Time does not cure the problem — it worsens it. Each meeting, vote, or decision taken after notice makes it increasingly difficult to claim lawful discretion rather than knowing violation of the law.

A second consequence is exposure to taxpayer litigation. California law expressly authorizes taxpayers to sue to stop illegal government action and recover misspent funds. When evidence of incompatibility is public and documented, continued inaction strengthens the legal conclusion that directors acted knowingly rather than negligently.

Even if damages are ultimately paid by the district, individual directors can still be responsible for attorneys’ fees and court costs, which routinely reach significant sums.

The third consequence is enforcement scrutiny. The Attorney General has authority to initiate quo warranto proceedings to determine whether an official unlawfully holds office. When a board knowingly enables an incompatible office, that scrutiny does not necessarily stop with the conflicted director. The conduct of directors who permitted the situation to continue can also be examined.

Separately, the Fair Political Practices Commission retains authority to pursue civil penalties for conflict-related violations, including fines assessed personally rather than against the agency.

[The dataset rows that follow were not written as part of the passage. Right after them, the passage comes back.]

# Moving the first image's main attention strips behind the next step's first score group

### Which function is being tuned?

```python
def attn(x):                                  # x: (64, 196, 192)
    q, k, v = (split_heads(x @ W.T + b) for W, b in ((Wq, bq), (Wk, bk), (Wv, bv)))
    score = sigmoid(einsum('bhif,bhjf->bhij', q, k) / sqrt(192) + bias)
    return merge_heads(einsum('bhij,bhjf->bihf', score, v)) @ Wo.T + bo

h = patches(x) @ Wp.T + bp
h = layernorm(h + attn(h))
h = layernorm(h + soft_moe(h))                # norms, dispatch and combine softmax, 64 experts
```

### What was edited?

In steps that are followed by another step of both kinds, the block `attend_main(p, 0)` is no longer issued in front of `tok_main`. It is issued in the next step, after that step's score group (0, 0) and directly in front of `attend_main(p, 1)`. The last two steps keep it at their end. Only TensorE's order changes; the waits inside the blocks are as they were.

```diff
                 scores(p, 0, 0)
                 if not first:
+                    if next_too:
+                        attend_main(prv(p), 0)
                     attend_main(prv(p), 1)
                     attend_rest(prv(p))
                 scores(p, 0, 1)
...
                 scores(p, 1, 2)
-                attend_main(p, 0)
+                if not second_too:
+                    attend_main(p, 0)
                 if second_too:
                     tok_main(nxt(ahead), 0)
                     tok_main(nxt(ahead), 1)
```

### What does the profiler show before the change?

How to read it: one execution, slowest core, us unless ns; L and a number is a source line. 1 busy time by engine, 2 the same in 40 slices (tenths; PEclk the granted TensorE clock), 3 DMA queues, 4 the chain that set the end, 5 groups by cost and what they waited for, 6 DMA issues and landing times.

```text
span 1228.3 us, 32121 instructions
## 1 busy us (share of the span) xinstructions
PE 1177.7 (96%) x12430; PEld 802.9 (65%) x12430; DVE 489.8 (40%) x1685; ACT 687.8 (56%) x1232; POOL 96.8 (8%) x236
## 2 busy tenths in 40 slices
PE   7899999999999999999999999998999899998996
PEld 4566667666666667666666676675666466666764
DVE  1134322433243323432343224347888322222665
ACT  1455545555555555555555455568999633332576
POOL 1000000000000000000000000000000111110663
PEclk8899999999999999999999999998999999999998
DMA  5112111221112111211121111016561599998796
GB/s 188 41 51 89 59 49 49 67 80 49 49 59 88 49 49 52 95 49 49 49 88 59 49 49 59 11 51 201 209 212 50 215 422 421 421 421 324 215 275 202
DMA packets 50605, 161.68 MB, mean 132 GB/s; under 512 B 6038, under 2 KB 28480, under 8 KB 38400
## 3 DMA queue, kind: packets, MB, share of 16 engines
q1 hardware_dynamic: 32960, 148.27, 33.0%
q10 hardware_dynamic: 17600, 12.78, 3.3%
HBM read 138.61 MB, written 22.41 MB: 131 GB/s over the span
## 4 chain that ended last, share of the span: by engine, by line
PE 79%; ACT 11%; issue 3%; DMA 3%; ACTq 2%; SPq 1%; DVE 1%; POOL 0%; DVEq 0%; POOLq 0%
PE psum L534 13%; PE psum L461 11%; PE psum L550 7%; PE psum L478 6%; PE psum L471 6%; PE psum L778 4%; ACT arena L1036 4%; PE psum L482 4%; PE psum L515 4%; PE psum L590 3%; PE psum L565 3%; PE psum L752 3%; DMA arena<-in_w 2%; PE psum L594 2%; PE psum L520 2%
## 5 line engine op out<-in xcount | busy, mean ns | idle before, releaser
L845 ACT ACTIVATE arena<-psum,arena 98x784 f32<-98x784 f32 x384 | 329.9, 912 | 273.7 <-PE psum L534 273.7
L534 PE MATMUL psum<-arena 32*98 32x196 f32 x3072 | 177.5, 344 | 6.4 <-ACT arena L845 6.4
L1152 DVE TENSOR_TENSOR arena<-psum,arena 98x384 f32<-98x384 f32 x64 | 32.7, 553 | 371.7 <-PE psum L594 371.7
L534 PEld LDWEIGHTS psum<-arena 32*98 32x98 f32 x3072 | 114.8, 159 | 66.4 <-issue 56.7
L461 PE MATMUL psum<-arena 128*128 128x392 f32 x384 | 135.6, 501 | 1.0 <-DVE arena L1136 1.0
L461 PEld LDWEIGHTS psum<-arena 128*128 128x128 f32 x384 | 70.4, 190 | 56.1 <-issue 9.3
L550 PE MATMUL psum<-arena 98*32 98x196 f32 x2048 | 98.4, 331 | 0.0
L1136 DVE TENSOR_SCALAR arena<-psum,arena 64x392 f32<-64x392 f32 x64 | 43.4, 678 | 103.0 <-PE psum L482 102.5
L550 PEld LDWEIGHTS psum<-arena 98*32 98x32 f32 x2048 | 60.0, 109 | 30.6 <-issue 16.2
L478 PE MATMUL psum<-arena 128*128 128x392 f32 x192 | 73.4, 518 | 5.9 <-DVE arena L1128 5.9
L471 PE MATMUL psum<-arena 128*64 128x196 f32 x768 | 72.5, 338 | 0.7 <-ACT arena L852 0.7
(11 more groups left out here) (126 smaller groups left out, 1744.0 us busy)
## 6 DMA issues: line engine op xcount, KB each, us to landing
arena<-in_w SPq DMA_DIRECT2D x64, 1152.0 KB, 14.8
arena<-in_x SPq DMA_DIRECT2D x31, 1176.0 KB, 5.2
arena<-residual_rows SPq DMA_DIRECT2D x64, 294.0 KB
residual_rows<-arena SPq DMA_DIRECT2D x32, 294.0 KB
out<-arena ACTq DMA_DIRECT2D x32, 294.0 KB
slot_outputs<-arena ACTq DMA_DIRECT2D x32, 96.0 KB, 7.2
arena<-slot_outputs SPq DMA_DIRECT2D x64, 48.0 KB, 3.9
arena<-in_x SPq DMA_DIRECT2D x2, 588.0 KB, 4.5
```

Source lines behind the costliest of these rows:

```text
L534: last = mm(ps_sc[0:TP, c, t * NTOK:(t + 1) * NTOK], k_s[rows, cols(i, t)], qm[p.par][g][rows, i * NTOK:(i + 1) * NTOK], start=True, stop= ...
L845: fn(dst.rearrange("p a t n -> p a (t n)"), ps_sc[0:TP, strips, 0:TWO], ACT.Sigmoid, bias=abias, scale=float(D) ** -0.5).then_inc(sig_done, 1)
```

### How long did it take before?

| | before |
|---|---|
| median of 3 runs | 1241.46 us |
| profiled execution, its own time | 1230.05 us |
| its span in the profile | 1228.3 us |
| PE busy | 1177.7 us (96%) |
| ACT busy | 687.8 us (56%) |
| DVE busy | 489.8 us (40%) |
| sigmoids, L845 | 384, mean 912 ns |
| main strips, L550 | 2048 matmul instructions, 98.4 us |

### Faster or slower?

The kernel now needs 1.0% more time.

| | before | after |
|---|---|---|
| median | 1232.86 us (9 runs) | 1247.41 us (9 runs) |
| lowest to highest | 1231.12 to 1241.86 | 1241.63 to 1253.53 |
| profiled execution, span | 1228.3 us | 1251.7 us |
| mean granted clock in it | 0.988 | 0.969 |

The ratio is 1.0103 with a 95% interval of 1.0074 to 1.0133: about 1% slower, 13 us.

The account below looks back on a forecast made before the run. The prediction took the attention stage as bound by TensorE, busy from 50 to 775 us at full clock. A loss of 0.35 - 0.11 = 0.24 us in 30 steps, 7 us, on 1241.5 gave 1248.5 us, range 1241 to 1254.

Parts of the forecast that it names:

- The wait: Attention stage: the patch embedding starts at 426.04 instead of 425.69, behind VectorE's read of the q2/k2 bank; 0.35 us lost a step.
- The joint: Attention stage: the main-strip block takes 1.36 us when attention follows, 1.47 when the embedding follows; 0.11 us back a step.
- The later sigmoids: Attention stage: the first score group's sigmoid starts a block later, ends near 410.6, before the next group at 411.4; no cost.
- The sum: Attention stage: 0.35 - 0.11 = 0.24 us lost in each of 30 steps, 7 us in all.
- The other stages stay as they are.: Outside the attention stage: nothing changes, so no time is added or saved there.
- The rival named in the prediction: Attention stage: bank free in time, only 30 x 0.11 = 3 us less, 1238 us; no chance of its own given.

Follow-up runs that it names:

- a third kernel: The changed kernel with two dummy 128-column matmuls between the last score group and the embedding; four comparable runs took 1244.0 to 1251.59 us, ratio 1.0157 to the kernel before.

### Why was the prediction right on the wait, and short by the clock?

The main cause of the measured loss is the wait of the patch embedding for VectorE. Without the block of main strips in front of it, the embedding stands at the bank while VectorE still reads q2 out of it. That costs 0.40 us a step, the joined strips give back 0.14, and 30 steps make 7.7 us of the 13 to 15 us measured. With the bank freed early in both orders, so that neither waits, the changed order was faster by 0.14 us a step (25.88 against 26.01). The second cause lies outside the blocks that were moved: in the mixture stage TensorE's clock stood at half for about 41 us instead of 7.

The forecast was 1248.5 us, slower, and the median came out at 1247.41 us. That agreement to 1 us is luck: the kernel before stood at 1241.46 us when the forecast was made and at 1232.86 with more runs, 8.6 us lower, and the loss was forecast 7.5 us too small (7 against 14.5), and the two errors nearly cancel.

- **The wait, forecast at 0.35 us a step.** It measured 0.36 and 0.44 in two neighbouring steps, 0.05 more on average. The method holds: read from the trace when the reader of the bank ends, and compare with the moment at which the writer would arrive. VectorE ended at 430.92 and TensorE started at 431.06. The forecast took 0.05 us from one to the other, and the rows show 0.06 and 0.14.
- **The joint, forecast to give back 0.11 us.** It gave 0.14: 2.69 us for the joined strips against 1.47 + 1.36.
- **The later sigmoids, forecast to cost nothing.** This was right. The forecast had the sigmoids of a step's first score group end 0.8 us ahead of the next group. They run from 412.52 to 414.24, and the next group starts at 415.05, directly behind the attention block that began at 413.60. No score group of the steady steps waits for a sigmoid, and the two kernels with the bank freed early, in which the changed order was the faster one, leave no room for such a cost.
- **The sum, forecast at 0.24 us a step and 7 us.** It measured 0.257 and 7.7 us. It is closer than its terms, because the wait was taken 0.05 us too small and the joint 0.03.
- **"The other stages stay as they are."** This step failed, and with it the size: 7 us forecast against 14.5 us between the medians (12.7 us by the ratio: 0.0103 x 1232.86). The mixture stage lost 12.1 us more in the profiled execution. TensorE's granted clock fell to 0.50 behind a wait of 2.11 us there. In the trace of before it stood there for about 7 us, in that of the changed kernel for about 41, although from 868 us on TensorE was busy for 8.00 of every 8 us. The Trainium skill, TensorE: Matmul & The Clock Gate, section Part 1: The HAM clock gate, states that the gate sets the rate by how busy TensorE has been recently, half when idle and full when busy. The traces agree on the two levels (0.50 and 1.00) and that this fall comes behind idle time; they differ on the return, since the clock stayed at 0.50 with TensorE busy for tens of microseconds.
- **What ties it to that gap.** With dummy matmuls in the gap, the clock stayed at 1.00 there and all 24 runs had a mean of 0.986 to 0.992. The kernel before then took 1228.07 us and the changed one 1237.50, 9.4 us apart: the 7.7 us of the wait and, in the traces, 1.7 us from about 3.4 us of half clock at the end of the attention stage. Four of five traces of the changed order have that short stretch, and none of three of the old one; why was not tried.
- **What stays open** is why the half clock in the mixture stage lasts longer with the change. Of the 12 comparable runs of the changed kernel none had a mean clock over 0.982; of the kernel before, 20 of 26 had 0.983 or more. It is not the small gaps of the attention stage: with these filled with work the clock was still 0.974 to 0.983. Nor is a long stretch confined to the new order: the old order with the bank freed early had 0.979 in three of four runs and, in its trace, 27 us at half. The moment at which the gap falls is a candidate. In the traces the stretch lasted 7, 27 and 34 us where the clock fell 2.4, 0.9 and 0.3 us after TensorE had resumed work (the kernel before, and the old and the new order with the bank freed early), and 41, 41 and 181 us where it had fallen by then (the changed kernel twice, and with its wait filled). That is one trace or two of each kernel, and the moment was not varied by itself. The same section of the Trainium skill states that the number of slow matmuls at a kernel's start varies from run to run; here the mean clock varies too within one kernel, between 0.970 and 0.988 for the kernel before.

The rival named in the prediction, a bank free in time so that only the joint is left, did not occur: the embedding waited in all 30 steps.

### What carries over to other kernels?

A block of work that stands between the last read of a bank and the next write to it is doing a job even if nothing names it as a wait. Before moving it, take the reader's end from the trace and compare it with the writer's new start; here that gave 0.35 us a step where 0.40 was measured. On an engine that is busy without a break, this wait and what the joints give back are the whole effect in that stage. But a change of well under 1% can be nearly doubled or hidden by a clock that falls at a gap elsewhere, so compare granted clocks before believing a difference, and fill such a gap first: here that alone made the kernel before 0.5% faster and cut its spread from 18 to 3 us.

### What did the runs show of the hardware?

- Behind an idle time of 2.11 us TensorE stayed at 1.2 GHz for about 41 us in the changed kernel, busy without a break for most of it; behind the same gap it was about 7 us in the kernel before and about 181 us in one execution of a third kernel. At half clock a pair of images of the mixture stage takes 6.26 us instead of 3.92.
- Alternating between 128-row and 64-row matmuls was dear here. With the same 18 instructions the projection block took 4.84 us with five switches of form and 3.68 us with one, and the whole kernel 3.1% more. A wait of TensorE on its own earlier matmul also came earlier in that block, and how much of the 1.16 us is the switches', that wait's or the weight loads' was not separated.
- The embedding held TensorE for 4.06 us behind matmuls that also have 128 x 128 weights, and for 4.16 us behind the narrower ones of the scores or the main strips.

This is why director-initiated investigations matter. Calling for an investigation is not an accusation; it is a legal firewall. A director who acts after notice can credibly show an effort to protect the district and comply with the law. A director who blocks, delays, or ignores the issue forfeits that protection.

At Central Basin, that divide is now clear. The board majority, consisting of President Nem Ochoa, Vice President Gary Mendez, Director Joanna Moreno, and Director Juan Garza have taken no action following LCCN’s reporting, despite public notice and repeated warnings about the legal consequences of inaction.

By contrast, Directors Art Chacon, Jim Crawford, and Leticia Vasquez have openly raised concerns and called for the issue to be addressed. That distinction matters. Under California law, liability follows notice and inaction.

The record now reflects who acted after notice and who did not. That difference is not political. It is legal.

This investigation remains ongoing. Los Cerritos Community News will continue reporting as enforcement authorities, courts, or the district itself respond to the issues now firmly on the public record.